The last to arrive was Jeremiah Beaudreaux, better known as Jerry. He’d been cooking at Castle’s practically since the doors opened. Now in his sixties and still standing tall at well over six feet, the one-time Louisiana fisherman’s face was deeply tanned and weathered, his hair white, but he still had a smile that lit his bright blue eyes.
“Well, this sure enough is a sight for sore eyes,” he declared when he saw Emily, Samantha and Gabriella at work sweeping the debris in the dining room into piles to be discarded. “Looks like an ill wind blew us at least some good, Cora Jane.”
“Better wait till you see how much trouble they manage to stir up, Jerry,” Cora Jane retorted, but her eyes were sparkling.
“Let me give you girls a hug,” he said, lifting them each off their feet in one of his massive bear hugs.
“How’d you get to be so strong?” Emily teased, just as she had the first time he’d tossed her into the air as a child. Compared to her reed-thin grandfather, Jerry had seemed like a gentle giant.

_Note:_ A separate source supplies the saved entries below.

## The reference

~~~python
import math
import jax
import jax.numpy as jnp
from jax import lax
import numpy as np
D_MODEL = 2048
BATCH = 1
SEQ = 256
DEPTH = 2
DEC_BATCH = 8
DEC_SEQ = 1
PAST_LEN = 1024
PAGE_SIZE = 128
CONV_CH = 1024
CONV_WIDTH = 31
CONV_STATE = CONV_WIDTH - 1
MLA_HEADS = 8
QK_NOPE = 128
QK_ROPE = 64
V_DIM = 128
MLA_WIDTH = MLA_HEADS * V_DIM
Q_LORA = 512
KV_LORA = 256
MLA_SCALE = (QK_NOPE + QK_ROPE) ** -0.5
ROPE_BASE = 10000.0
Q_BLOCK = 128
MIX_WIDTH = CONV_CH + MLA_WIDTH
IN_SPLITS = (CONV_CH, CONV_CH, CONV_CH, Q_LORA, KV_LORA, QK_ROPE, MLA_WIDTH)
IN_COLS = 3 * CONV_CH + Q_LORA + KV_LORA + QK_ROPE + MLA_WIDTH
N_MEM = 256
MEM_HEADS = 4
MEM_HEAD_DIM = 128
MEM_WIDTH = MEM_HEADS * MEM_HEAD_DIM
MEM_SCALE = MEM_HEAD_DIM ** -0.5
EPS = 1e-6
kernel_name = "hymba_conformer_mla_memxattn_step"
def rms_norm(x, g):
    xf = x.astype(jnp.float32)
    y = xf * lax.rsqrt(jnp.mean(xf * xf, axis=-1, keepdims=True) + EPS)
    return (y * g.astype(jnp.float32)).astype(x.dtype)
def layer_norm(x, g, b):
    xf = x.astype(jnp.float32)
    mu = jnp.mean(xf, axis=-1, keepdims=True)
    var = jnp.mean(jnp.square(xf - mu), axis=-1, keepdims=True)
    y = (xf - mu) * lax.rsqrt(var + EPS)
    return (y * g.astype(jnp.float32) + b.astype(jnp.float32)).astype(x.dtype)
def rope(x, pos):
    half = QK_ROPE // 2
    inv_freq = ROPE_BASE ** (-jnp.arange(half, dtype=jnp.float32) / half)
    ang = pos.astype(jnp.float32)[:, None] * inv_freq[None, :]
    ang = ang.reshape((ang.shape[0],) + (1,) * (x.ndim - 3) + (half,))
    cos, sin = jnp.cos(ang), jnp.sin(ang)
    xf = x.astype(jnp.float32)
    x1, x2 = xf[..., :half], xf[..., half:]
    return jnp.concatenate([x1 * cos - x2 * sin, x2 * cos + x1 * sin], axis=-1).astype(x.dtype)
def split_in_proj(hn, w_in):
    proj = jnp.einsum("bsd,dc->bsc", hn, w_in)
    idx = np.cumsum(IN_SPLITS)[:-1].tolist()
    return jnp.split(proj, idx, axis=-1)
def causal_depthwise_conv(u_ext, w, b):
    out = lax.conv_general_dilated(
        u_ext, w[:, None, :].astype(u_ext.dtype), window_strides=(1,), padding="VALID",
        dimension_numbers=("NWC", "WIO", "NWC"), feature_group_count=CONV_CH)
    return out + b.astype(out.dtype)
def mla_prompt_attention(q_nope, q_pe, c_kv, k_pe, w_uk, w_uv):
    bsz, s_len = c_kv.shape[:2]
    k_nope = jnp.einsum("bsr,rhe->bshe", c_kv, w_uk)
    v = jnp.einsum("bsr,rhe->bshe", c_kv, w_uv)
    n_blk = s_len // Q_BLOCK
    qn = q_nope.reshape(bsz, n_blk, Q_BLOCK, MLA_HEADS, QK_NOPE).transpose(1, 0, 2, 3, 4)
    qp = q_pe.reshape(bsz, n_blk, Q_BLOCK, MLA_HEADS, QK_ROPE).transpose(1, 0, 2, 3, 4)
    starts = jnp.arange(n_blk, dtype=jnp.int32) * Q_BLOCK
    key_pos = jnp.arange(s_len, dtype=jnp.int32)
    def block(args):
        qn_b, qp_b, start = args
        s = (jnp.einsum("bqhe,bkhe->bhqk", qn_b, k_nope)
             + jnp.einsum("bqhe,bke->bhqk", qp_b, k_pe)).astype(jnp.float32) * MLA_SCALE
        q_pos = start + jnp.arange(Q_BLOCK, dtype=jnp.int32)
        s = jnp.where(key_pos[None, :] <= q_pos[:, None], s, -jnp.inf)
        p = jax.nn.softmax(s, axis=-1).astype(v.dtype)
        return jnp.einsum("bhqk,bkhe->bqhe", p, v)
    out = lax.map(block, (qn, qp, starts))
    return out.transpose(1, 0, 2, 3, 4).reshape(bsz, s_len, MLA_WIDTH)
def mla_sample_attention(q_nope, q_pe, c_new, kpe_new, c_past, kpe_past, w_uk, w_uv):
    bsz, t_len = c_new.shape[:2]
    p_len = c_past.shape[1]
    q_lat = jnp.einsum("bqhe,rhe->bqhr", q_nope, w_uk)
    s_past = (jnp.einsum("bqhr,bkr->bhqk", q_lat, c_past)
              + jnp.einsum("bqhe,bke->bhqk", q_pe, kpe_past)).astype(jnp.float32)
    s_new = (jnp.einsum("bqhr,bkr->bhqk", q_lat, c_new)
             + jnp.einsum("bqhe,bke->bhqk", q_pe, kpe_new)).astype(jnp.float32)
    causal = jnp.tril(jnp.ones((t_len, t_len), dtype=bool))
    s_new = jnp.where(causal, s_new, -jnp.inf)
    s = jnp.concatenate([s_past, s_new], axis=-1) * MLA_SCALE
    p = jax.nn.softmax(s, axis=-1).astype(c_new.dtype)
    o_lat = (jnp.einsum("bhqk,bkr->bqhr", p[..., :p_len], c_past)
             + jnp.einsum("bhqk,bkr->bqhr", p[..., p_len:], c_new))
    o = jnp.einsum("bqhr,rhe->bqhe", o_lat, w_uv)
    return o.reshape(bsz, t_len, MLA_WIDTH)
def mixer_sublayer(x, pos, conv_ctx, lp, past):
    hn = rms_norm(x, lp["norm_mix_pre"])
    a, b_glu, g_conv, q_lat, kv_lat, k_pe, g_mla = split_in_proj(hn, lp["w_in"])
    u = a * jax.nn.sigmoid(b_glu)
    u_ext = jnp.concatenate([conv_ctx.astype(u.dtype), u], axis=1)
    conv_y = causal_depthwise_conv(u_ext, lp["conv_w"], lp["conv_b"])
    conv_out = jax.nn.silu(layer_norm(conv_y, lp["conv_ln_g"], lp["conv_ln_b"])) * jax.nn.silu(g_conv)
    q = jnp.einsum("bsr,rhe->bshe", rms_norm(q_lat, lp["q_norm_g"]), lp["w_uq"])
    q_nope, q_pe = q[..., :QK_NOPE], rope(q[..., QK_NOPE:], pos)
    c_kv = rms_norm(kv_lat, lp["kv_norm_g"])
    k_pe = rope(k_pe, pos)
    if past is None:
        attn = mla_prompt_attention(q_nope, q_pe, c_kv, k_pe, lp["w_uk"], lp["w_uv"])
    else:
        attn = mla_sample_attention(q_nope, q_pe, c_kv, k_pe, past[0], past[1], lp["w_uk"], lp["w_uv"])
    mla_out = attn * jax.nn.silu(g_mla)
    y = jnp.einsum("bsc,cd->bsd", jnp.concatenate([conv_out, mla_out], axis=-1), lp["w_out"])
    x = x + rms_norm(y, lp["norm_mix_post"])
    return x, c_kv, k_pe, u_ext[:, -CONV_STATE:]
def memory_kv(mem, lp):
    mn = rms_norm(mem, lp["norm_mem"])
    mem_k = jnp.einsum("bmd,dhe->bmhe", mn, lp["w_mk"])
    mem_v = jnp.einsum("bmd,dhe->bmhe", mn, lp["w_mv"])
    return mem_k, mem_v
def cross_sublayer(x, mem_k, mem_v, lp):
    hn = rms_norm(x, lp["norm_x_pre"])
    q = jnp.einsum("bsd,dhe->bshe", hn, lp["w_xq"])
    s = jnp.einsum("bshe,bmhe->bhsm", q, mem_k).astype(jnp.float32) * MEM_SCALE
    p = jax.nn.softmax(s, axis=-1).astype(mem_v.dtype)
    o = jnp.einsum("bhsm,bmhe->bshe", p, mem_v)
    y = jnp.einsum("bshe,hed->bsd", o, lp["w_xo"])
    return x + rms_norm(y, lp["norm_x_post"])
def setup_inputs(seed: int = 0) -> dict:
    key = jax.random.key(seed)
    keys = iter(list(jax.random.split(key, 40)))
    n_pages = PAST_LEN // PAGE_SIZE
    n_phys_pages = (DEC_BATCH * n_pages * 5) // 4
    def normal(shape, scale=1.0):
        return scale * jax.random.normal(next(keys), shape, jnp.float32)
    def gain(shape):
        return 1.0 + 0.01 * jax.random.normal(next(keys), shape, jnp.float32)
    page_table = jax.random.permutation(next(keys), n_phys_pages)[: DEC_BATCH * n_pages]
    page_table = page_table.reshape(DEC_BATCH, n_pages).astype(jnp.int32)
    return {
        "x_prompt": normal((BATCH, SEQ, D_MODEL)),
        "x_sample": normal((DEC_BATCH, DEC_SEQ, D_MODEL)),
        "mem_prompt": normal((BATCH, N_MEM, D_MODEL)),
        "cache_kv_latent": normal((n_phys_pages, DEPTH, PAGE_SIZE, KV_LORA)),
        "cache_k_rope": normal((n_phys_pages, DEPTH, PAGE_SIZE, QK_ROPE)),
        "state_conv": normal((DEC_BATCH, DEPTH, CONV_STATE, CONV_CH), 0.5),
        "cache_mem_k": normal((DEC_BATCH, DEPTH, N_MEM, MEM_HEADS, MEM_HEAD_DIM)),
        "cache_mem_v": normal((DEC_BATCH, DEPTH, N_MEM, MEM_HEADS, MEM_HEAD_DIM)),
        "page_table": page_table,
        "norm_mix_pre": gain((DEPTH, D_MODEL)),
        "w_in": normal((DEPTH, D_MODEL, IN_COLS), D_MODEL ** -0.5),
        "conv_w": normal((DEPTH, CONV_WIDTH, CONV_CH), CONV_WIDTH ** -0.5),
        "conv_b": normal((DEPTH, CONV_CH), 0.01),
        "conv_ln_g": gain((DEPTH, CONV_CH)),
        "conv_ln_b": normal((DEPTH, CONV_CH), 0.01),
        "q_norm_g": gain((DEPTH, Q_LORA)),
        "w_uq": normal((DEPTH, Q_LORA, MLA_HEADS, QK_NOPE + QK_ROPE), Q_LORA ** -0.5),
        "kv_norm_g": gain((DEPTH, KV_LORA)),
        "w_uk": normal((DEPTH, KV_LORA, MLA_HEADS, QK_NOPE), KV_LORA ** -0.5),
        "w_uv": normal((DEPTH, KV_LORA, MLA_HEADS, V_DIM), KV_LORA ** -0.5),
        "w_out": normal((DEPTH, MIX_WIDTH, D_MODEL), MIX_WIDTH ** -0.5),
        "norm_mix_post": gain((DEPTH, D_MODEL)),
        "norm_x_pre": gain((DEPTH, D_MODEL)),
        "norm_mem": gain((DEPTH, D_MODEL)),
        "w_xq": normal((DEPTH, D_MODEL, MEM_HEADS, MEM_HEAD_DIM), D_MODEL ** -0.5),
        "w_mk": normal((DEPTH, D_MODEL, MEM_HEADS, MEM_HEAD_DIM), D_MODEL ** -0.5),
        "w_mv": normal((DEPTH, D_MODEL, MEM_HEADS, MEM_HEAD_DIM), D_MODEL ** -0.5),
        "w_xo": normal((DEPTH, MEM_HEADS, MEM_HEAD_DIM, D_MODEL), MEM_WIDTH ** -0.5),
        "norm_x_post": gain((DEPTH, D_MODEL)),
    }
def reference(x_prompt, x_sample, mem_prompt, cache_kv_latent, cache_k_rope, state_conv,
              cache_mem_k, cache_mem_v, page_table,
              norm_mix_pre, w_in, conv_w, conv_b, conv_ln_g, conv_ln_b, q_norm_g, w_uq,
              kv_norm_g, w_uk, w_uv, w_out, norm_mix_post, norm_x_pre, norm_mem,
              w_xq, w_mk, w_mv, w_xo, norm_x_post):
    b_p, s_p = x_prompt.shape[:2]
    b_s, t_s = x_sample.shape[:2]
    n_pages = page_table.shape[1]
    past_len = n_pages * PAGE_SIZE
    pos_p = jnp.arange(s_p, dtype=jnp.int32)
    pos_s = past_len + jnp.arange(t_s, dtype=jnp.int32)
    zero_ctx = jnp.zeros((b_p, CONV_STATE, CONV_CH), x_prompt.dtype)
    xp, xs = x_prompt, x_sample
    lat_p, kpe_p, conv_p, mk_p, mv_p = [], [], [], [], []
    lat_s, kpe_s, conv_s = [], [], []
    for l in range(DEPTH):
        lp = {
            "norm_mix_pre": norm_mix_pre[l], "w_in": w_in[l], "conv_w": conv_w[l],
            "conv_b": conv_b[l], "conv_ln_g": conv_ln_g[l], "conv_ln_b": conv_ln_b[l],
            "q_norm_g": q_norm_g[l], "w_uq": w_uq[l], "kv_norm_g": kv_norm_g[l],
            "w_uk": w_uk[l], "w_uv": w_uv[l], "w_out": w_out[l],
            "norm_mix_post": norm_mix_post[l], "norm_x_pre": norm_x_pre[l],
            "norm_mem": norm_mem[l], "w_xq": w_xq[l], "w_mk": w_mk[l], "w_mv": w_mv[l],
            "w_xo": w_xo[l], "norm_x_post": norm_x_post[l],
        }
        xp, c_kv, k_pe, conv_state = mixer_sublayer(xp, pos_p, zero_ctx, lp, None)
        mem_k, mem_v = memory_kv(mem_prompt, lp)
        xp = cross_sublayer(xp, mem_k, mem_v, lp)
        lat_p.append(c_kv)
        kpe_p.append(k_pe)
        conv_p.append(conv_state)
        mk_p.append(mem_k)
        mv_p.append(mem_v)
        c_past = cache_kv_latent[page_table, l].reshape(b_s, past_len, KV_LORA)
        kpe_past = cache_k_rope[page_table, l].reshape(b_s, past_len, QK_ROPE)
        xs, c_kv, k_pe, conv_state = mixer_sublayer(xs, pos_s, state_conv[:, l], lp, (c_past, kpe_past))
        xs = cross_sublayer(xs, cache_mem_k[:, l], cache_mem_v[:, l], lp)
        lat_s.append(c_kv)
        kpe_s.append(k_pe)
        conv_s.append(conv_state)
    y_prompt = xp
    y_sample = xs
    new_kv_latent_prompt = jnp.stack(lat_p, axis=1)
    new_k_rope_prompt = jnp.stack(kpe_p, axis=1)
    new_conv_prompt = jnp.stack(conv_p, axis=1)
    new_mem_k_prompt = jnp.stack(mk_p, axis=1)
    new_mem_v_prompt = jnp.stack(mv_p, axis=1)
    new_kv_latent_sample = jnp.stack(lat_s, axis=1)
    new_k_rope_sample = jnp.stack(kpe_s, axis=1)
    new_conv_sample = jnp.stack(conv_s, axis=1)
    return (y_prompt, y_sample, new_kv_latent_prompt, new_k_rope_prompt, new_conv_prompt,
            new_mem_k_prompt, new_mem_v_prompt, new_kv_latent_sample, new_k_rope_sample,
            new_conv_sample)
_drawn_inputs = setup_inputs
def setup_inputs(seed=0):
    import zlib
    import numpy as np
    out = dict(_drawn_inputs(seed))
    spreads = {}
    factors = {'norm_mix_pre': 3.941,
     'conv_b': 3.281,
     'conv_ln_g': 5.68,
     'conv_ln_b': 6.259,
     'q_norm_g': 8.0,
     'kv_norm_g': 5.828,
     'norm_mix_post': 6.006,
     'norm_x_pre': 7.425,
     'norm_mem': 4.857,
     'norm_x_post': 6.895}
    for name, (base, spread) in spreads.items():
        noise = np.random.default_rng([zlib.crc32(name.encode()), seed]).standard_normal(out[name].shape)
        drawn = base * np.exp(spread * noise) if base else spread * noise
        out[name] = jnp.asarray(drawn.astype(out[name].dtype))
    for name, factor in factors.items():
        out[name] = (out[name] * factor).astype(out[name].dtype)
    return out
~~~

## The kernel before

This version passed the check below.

“Toting around those cast iron pots of crab soup your grandmother has me making,” he responded. “Now let me get in that kitchen and see what else needs to be done. Those kids you put to work, Cora Jane, will do a slapdash job of it without my supervision.”
“Some of those ‘kids’ are as old as you are, Jeremiah Beaudreaux,” Cora Jane said. “They know what to do.”
“I’ll feel better if I see the results for myself.” He winked at Emily and her sisters. “We’ll sit down and have us a long visit once this place is set to rights. Andrew said he’d be over here in an hour, Cora Jane, soon as he helps his grandmama set a few things outside in the sun to dry out. You just put him to work whatever needs doing around here. I promised his grandmama we’d keep him out of mischief.”
Jerry spotted B.J. “There’s my best helper,” he said exuberantly. “You gonna come with me, young man?”
B.J. beamed. “Whatever you need,” he said eagerly.
Before heading into the kitchen, Jerry paused and gave Cora Jane a searching look. “You doing okay? We’ll have this place shipshape in no time. You’re not to fret about it, okay?”
Emily caught the tender look that passed between them. She waited until Jerry and B.J. were gone before asking, “Did anyone else happen to notice the way Jerry was looking at Grandmother just then?”
“Oh, hush! You don’t know what you’re talking about,” Cora Jane responded tartly, though there was a surprising blush in her cheeks. “Jerry’s been my right-hand man around here for a lot of years. He was one of your grandfather’s best friends.”
“Looks to me as if he’d like to be more than friends with you,” Samantha chimed in, her eyes alight.
“No question about it, Grandmother,” Gabi added. “Is there something you’d like to tell us?”
Cora Jane regarded each of them with an impatient look. “Don’t think you’re going to throw me off course by trying to turn the tables and meddle in my life,” she said. “Now, let’s get back to work. We’re setting a poor example for the girls who came in here to help out.”
Emily let the subject drop as she picked up her broom and went back to work. Gabi pushed her own pile of debris over to merge with Emily’s.
“You don’t really think there’s something going on between Jerry and Grandmother, do you?” Gabi asked. “You were just trying to rattle her, the way she said.”
Emily shrugged. “I saw something. Maybe it was nothing more than two old friends exchanging a fond look, but it seemed like more to me.”